After the loss, Central Plains was sad in the locker room. The teams had a players-only meeting once Stiles and longtime assistant Jim Ryan exited. Oeser, Nixon and Jeffrey, the three veterans, spoke.

“It was hard on us of course,” Oeser said. “But just as leaders we have to keep our team encouraged and do what we can to pump them up, and know that’s going to be OK, and we’ve just got to learn from it. That’s just what we’ve got to do.”

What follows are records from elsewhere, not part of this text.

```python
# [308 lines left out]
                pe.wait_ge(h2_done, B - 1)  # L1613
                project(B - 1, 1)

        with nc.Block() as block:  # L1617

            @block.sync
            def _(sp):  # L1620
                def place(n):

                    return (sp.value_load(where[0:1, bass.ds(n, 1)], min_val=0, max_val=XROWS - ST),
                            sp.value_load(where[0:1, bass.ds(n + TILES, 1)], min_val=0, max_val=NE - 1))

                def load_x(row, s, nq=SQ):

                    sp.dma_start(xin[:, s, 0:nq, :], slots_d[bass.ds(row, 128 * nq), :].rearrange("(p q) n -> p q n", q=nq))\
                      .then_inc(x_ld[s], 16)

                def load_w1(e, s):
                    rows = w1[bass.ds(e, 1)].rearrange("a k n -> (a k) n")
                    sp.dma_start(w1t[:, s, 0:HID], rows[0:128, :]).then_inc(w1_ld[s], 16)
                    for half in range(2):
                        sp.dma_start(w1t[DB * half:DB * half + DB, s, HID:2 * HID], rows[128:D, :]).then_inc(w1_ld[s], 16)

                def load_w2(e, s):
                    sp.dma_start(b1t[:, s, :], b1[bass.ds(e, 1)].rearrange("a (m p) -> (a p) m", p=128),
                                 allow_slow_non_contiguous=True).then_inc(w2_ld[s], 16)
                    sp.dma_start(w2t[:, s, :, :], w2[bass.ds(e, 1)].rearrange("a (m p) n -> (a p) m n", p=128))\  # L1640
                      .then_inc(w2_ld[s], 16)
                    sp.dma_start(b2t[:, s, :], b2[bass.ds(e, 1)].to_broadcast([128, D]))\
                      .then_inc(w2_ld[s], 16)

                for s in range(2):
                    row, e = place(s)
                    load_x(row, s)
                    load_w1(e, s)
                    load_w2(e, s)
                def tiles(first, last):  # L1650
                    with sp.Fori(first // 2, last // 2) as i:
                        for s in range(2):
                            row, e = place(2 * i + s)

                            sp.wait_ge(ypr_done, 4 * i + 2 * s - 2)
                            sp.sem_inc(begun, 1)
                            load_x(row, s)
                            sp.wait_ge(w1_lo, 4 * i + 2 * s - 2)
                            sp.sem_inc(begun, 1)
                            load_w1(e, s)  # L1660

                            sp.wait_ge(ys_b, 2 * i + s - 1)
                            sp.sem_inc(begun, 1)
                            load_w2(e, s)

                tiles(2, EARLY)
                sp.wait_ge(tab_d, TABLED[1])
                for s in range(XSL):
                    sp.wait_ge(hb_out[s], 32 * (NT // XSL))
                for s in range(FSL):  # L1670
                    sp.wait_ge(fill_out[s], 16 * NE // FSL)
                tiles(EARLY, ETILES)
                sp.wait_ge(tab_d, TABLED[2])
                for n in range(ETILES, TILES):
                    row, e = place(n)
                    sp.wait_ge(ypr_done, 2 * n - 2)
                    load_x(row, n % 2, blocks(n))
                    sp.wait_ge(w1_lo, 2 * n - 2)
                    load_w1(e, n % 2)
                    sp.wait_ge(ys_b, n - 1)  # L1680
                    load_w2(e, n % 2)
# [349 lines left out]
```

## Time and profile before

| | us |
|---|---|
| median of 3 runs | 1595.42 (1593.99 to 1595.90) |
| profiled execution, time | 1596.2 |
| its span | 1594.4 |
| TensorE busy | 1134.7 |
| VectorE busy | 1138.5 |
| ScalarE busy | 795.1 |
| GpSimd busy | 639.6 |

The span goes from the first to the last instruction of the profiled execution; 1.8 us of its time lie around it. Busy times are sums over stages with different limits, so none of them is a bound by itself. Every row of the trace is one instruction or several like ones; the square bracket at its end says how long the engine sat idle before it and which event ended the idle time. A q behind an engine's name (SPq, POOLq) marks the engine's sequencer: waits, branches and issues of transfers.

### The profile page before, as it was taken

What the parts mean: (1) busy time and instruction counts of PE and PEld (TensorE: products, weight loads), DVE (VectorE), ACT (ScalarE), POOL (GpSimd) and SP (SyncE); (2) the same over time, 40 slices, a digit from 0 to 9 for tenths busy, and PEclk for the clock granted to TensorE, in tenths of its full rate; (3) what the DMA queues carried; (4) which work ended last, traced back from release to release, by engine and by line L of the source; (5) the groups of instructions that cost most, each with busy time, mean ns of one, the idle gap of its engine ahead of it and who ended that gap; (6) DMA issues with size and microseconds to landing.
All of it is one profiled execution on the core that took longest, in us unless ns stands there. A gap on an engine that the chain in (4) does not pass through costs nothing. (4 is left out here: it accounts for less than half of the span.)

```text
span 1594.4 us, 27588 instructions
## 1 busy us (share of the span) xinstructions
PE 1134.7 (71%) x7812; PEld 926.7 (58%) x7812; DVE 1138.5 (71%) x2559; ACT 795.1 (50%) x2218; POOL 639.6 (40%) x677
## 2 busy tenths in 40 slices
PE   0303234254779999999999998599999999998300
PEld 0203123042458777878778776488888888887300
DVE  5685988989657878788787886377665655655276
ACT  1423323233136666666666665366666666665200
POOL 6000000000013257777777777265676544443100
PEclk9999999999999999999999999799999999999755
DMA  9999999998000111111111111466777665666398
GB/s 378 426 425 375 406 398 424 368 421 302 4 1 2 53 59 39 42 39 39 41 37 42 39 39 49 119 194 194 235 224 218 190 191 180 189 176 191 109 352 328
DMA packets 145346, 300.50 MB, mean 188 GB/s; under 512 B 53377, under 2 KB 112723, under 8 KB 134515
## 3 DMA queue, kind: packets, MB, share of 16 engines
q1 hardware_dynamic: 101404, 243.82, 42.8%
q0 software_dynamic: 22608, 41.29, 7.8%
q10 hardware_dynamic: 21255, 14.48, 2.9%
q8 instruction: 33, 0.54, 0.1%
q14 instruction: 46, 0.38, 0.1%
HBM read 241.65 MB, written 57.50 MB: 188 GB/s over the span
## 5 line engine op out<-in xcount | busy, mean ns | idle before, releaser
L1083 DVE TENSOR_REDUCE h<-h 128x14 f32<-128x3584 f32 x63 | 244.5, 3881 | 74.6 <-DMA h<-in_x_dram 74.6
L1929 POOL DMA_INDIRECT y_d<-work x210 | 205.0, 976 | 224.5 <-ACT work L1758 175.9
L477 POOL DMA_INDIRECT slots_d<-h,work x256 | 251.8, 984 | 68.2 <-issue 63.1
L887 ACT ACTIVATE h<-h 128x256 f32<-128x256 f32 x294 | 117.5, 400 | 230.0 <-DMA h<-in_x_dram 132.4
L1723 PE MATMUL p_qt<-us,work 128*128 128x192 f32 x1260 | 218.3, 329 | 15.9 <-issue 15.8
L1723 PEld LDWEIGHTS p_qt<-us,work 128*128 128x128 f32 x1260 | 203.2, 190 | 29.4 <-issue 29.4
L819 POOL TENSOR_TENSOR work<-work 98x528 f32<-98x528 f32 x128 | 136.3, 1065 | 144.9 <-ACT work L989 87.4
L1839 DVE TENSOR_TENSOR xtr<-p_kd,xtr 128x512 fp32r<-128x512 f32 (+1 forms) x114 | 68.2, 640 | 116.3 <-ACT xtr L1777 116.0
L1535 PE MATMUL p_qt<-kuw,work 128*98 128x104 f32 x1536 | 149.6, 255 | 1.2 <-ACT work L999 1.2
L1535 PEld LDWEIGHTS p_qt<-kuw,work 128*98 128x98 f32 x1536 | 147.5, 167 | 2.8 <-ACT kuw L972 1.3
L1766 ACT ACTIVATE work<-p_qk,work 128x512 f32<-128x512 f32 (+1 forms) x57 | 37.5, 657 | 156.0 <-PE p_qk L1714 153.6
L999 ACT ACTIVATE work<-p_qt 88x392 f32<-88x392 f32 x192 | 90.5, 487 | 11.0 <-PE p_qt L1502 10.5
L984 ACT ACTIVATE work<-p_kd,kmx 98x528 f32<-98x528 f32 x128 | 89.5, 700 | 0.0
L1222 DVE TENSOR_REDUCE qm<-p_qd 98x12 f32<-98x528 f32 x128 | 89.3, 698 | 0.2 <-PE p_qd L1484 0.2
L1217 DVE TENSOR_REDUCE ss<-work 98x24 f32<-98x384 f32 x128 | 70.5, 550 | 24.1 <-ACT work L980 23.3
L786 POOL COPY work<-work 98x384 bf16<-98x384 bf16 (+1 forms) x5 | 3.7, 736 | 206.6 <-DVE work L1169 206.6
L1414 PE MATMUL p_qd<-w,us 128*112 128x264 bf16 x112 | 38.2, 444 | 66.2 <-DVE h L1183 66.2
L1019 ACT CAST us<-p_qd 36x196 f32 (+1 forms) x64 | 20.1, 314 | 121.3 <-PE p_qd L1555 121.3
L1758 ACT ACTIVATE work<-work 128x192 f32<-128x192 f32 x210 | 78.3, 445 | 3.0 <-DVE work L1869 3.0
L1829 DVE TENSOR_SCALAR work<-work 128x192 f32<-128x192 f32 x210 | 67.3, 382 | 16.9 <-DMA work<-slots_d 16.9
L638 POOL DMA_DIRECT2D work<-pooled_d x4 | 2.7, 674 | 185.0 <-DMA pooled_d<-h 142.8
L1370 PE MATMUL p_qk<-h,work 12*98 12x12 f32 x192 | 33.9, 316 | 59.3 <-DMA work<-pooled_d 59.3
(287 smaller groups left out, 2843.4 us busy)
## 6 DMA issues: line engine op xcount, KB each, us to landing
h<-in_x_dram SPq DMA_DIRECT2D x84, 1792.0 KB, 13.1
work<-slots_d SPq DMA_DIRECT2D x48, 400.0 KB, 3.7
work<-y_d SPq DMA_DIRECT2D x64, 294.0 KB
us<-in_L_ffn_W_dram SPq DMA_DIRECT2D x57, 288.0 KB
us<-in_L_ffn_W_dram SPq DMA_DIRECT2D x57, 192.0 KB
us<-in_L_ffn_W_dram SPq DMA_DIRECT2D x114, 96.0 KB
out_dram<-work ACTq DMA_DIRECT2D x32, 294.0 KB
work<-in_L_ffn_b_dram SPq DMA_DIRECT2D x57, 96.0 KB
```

On the bus ride home Friday, Central Plains discussed parallels with volleyball and basketball. In ’19 and ’20, Central Plains captured volleyball state titles with coach Lisa Crites. They lost 11 times in both years before playoff perfection.

This fall, Nixon was 1A Volleyball Player of the Year, and Oeser was second team all-state. Senior Ryenne Cunningham, a new basketball starter, was also first team all-state. Just like in volleyball, Central Plains remains the favorite in Class 1A, Division II basketball. Hanover, Cunningham, Golden Plains and Beloit-St. John’s/Tipton are also contenders. BSJT lost 56-24 to Phillipsburg on Saturday in the Russell final.

“It doesn’t matter how many wins and losses you have, it all comes down to the end of the season to how badly you want it,” Nixon said. “So we have pretty big shoes to fill …. and we really want it, so we are just going to step up and keep working our butts off in practices and every game to get there.”